For a start, you have to batch convert from mp2 to wav 24 bit.
You are then presented with a pretty laborious task of loading them all in; I shall be loading them into Reason NN XTs to create patches, for example, of Pizzicato violin, etc.
My questions are: in the folder list for, say, the violin, you get Pizz piano and Pizz forte - does this mean you should zone the soft samples together from Velocity zero to 69 and then load the forte Pizz samples into another zone from velocity 70 upwards? Thus to create a multi-samle velocity sensitive patch?
Or: should these be considered separate samples for separate patches, in this case, soft Pizz and loud Pizz?
Has anyone who uses Reason in fact created any patches using the free samples from London Philharmonia - they are beautiful and noise free; much better than London Solo Strings Refill, which, frankly, are very noisy, and not at all worth the $99 asking price, IMO
Am I in fact wasting my life doing this?
thanks
I would say yes with regard to putting forte and piano together in one patch, although you could do either. This is the old ‘velocity layers’ paradigm.
I’m quite a fan of the Sonatina Symphonic Orchestra patch set, which is ‘free as in freedom’ as well as free of charge. http://sso.mattiaswestlund.net/ What I actually use is a conversion of this library (in SFZ format by default) to soundfonts, although I can’t remember where I found that.
Is there something that can convert from soundfonts or SFZs to Reason patches? Or maybe someone has done that already? If the SSO set satisfies you that might be the answer.
I have loaded Soundfonts successfully into the NN XT, using Reason 7.1.
This means, for example, i can load the Proteus 2000 orchestral collection from Digital Sound Factory.

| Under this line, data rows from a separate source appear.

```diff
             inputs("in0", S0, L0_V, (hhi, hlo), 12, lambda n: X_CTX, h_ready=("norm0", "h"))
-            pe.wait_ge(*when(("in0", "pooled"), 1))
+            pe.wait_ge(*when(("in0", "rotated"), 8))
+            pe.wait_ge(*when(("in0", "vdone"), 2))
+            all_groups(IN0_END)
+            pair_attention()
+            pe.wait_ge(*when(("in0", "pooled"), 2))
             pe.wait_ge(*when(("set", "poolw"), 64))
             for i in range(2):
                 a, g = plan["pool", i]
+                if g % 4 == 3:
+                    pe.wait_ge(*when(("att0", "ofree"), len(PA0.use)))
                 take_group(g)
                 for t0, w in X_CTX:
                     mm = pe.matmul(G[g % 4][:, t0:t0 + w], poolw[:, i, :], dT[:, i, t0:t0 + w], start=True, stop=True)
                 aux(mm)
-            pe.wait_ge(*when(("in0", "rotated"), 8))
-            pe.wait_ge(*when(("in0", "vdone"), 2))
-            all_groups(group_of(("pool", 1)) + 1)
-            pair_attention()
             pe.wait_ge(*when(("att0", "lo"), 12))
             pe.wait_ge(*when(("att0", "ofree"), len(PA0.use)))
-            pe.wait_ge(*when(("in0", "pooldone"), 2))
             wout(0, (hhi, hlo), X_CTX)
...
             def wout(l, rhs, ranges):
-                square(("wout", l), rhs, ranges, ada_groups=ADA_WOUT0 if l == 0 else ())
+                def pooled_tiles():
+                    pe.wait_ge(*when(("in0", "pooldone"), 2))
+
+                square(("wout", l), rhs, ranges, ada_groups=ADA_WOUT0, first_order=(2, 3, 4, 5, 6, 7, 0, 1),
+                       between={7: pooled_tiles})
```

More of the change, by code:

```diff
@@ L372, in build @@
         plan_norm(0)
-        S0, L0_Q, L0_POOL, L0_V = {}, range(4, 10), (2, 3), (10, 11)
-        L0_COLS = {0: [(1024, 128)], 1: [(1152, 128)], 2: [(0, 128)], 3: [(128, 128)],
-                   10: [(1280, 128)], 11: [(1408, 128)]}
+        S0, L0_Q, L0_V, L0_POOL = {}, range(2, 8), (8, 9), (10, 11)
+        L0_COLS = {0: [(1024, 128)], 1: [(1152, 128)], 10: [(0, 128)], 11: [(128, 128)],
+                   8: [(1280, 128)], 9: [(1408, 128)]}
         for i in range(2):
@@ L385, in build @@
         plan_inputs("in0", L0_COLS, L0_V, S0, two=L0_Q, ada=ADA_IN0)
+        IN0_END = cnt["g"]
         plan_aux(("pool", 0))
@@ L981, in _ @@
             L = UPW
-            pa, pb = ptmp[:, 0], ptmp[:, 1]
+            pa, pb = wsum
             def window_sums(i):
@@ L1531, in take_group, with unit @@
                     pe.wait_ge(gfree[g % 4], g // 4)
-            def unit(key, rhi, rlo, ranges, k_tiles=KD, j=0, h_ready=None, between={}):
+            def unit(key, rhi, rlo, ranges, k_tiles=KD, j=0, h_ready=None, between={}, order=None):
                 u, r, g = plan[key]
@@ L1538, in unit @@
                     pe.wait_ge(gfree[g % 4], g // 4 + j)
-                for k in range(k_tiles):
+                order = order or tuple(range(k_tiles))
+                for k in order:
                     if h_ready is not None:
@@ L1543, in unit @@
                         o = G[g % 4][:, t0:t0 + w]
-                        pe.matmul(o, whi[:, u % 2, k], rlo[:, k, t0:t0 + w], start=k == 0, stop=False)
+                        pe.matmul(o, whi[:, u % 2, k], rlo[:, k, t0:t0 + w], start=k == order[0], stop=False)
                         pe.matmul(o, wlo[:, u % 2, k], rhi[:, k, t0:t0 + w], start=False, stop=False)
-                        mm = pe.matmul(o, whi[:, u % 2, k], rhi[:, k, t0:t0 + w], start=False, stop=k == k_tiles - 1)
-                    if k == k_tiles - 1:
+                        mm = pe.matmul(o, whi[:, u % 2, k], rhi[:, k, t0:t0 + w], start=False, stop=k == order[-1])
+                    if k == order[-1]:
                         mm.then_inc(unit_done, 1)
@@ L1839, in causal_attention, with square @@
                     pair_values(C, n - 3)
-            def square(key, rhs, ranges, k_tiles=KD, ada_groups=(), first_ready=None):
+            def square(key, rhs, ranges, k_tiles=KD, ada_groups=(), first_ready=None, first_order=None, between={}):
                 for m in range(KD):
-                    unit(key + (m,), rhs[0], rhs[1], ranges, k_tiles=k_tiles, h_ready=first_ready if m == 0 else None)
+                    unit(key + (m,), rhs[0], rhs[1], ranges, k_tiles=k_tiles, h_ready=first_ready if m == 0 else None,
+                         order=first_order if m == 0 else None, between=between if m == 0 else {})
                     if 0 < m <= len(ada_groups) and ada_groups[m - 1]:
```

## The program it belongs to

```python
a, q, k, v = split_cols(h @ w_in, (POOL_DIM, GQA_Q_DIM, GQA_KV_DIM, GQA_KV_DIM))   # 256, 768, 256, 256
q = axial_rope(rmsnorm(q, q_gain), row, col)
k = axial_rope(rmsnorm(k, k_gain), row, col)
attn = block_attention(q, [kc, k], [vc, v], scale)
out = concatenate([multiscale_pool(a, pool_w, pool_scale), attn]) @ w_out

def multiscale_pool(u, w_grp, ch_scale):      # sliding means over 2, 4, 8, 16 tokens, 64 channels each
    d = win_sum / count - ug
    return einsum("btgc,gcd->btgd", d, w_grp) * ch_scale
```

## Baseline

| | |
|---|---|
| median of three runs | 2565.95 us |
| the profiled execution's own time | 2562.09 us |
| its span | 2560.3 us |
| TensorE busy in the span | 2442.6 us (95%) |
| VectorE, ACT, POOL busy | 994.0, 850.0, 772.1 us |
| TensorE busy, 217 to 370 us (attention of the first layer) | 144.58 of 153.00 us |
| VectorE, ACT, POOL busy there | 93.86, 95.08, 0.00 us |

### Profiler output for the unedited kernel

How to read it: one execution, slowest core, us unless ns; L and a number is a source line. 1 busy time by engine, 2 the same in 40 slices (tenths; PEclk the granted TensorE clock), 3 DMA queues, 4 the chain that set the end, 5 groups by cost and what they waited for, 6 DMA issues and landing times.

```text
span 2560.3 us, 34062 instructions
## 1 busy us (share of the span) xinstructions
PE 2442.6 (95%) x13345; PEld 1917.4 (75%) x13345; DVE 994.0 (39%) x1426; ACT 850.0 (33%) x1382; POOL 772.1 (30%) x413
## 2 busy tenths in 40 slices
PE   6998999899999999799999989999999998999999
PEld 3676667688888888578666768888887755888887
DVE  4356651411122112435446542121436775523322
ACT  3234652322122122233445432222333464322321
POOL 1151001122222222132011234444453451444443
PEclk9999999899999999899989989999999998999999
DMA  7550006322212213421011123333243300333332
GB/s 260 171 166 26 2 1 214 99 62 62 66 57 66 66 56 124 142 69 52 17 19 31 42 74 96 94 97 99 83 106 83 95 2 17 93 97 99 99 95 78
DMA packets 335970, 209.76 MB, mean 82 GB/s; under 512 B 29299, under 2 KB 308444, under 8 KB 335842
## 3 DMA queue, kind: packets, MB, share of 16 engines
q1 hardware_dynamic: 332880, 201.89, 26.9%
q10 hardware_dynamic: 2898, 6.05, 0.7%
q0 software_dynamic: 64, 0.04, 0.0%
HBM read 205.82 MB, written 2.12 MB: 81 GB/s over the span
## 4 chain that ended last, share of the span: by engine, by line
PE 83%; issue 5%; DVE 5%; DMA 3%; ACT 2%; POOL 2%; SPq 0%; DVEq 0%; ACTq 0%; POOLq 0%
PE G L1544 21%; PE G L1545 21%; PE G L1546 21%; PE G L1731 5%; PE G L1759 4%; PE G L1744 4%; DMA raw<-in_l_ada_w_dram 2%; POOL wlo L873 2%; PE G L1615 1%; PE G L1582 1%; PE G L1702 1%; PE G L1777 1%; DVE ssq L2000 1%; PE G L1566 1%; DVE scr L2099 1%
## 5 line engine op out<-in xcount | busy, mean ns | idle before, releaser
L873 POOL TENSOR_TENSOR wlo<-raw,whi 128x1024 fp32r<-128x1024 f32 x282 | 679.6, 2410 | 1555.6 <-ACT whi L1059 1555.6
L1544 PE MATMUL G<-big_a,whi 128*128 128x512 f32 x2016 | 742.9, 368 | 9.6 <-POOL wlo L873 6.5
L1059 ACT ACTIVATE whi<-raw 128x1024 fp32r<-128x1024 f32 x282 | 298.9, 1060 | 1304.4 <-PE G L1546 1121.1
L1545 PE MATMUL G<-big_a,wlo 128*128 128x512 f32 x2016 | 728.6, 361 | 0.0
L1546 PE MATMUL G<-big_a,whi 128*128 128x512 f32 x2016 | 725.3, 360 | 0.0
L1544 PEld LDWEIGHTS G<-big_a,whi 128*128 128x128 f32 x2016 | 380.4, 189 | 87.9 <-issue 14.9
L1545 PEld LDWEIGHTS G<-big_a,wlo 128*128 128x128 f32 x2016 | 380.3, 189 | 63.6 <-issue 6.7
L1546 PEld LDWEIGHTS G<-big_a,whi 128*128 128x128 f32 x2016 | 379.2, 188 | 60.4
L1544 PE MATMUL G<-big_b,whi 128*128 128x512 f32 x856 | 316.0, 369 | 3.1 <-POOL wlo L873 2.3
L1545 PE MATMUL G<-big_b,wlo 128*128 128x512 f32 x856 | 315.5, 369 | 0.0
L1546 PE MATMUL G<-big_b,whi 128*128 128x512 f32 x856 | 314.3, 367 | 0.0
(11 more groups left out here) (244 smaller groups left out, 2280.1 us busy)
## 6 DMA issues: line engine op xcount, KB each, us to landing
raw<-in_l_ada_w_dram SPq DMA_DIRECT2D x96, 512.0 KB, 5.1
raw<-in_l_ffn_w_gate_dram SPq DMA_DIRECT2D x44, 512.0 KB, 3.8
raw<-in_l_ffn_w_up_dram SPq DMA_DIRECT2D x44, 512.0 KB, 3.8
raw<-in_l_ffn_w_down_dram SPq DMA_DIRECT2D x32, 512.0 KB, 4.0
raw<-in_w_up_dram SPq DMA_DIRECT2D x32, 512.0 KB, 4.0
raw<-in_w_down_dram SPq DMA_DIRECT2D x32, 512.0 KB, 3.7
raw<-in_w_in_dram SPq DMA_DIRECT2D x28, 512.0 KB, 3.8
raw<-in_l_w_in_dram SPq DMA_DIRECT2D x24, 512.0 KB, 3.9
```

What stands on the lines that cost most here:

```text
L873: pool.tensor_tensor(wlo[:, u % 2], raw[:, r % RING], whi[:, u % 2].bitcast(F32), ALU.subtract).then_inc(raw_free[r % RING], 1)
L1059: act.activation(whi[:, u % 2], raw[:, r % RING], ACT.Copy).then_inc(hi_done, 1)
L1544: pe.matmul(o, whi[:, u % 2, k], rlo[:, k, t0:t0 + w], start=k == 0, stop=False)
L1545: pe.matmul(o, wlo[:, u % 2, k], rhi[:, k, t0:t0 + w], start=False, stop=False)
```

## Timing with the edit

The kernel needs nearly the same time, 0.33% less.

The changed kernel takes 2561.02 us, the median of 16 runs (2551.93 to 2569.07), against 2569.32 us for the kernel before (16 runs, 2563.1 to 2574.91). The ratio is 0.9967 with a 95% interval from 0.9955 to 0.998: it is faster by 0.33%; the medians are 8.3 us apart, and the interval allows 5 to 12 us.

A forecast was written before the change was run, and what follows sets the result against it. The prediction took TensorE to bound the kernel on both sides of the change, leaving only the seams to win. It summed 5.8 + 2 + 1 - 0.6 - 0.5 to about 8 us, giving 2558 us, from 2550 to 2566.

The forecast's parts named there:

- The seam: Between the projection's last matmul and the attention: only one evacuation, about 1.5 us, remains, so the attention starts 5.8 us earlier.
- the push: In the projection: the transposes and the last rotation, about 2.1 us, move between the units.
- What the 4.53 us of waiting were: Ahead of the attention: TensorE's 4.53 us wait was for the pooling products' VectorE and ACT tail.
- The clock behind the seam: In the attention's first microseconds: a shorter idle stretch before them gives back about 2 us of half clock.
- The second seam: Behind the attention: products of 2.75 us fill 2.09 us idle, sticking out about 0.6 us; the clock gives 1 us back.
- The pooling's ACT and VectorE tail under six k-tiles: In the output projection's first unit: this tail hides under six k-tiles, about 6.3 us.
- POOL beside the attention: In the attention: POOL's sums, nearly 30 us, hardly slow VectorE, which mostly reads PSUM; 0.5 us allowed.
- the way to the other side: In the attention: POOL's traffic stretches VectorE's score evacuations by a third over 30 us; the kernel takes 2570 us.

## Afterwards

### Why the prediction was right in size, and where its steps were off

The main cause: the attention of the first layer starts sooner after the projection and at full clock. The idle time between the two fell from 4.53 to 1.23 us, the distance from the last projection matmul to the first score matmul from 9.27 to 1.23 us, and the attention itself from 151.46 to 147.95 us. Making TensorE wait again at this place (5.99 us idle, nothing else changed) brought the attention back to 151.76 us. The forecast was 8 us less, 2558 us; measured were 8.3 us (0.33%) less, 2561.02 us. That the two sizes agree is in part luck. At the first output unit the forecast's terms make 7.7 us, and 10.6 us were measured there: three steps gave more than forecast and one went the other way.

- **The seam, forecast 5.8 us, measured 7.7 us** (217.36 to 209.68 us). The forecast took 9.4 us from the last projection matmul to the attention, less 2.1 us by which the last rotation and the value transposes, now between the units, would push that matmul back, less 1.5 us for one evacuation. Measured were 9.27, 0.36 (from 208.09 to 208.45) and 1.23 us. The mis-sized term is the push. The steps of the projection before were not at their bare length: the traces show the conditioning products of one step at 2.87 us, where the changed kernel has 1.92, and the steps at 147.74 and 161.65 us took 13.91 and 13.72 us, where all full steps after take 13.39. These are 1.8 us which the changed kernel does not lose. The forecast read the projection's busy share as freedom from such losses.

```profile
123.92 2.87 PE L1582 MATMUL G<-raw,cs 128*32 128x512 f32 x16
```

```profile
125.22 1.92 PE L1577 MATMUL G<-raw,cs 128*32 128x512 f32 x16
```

There are currently about 12 different orchestral or related Strings libraries for Reason, many for free or for very little money. But Orkestra is still surprisingly good for articulation sets, even though quality wise the samples are bit lacking IMO.
Thanks for the tip; I am always one the look out for orchestral samples for Reason, both free and commercial. I am writing a book about Reason called Refill Yourself, which covers Refills, WAV and Soundfont libraries, provided they are legitimate and legal of course.
There was this great commercial library from Artificial Ear, back in 2009;l sadly, the company has gone, but i would still like to find this library for the solo violin. I never use torrents, btw, so any one knows of any legitimate way of obtaining these samples …
I have discovered a couple of unauthorised libraries, which obviously i can't refer to in my book.
I think I have just about all the WAV sample libraries for Reason, consulting the every wonderful Reason Freaks site, the book is actually running to six volumes!!!
If anyone can think of any other free sample libraries, particularly for unusual percussion and drums loops (demanding a complete volume on its own!), I would be grateful for any heads up.
There is actually plenty on free sound to do with orchestral items, I am new here, so I must have a look.
Sounds interesting what you’re doing. I’m a Linux musician, but when I used to use Windows I always thought Reason looked a lot of fun.
There seem to be companies out there that buy the rights to sample libraries from folded companies (they come and go on a regular basis...). http://www.ilio.com was mentioned lately, and stocks copies of sample libraries that anyone and everyone used in the 90s.
As for percussion, Freesound has a lot in this area. If you limit yourself to CC0 and CC-BY licensed samples, maybe you could make your own sample library!